Furthermore, ETFs can be managed actively or passively, though recently, actively managed ETFs have become quite popular. Actively managed ETFs aim to outperform the market through extensive research, security selection, and market timing, while passively managed ETFs typically track an index. Actively managed ETF fees are generally higher than passively managed ETFs but remain lower than those of mutual funds.
What is a Mutual Fund?
Mutual funds are open-ended investment vehicles that issue and redeem shares directly with investors. They are not traded on exchanges, and all transactions occur at the fund’s NAV, which is calculated once per day after the market closes.
Due to their open-ended structure, mutual funds continuously adjust the number of shares outstanding in response to investor demand. When investors contribute capital, new shares are created, and when investors redeem shares, shares are eliminated. This mechanism ensures that all transactions occur at the mutual fund’s NAV but also contributes to higher managerial oversight. Fund managers must constantly buy and sell assets to accommodate incoming and exiting investors, influencing fees and expense ratios to be relatively high.
Mutual funds can be either passively or actively managed. Naturally, actively managed mutual funds have higher fees and expenses than those managed passively.
One notable limitation of mutual funds is their relative lack of liquidity. Since transactions occur only once per day, investors are unable to act swiftly upon intraday market movements.
What is a Close-Ended Fund (CEF)*?
The fundamentals of CEFs capital structure differ from both ETFs and mutual funds. CEFs raise a fixed amount of capital through an initial public offering and do not subsequently issue or redeem shares. Instead, their shares are traded on stock exchanges in the secondary market.
Since CEFs don’t offer redemptions at NAV or implement an AP mechanism like ETFs, their market prices are determined wholly from supply and demand. Thus, they frequently trade at premiums or discounts to their NAV. As returns depend not only on performance of underlying assets but also changes in market valuation of the fund, an additional layer of complexity is introduced to investors.
Additionally, CEFs often use leverage to enhance returns, creating the potential to amplify gains, but also increasing risk. It is common that CEFs focus on income-generating strategies such as investing in bonds or dividend-paying equities.
Comparison
One major difference between the three involves their pricing mechanisms. ETFs depend on arbitrage to keep their market prices aligned with their NAV, mutual funds transact solely at their NAV, and CEFs are subject to market forces than can cause deviations between their market price and NAV.
Liquidity represents another point of differentiation. ETFs and CEFs can be traded at any time during a trading day.
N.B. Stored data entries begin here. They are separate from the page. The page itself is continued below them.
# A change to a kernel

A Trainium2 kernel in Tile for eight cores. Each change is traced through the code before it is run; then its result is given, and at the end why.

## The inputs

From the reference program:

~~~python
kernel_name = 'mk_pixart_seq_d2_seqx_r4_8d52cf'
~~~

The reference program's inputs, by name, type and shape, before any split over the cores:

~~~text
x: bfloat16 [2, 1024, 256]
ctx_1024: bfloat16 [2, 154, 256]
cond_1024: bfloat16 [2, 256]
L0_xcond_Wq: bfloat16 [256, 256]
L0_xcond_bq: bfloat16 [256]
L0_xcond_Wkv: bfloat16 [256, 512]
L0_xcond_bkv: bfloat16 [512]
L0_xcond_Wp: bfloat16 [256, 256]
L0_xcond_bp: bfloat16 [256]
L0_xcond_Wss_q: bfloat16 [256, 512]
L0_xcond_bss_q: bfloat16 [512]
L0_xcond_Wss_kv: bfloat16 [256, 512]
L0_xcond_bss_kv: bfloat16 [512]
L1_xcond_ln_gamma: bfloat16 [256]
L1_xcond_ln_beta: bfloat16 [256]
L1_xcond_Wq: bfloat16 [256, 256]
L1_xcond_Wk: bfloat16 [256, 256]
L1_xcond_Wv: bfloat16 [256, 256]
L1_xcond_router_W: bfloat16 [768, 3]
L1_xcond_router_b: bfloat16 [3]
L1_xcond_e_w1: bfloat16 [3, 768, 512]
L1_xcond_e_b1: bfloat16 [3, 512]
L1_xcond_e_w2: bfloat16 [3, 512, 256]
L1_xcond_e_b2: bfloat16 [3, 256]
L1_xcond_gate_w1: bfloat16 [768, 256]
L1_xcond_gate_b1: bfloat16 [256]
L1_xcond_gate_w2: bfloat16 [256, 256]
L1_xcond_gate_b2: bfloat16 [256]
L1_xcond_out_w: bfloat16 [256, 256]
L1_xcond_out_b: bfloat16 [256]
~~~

However, mutual funds can only be traded once at the end of each trading day, proving suboptimal for short-term trading strategies.
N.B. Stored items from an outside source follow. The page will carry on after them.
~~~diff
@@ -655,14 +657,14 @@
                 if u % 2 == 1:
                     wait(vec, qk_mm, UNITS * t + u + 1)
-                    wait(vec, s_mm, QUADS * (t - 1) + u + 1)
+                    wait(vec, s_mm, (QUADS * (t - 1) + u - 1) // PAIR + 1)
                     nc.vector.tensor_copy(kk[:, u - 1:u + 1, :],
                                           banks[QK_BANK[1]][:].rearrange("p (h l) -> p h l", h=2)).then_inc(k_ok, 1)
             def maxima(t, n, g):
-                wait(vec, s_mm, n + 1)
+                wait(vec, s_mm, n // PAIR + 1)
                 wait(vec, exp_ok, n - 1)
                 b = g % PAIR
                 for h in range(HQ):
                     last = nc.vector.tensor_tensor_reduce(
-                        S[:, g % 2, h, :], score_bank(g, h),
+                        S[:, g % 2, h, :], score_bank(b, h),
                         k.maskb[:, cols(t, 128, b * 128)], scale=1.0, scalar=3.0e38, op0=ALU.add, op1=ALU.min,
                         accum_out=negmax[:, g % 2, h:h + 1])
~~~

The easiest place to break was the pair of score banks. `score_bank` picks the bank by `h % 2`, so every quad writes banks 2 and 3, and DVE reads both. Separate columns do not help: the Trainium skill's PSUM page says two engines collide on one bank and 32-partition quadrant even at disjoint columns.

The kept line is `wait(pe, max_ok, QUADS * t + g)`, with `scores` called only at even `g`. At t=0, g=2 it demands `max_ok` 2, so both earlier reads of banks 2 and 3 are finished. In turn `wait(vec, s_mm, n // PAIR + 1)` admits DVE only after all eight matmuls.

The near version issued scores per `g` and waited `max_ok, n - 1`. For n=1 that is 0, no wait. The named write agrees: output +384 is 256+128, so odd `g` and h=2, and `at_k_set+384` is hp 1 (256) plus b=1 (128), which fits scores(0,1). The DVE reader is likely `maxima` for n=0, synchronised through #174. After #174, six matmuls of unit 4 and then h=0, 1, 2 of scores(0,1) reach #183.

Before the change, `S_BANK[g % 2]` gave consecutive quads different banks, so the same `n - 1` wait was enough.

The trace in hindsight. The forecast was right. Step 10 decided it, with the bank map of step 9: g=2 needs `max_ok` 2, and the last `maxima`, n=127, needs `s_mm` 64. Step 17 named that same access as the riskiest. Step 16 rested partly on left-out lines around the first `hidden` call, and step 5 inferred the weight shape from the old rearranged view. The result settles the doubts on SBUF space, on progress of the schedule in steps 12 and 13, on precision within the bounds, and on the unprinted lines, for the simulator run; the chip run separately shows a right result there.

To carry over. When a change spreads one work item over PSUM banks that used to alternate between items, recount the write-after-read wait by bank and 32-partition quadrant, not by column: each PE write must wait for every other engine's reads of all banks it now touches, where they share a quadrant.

Cost structures also vary across these vehicles. ETFs generally offer the lowest expense ratios due to their passive management and operational efficiencies. Mutual funds, particularly those that are actively managed, tend to have higher fees. Closed-end funds occupy a middle ground but may incur additional costs related to leverage.
Lasty, all three structures have different tax implications . ETFs use an in-kind creation and redemption process, allowing them to avoid selling securities internally, reducing taxable capital gains distributions. When investors need to redeem shares in a mutual fund, the fund may need to sell securities, triggering capital gains that are distributed to all shareholders, even if you didn’t sell anything. Over time, mutual funds typically incur higher tax liabilities than ETFs. CEF distributions often include ordinary income, capital gains, and return of capital (ROC), making them less tax efficient than ETFs and potentially mutual funds.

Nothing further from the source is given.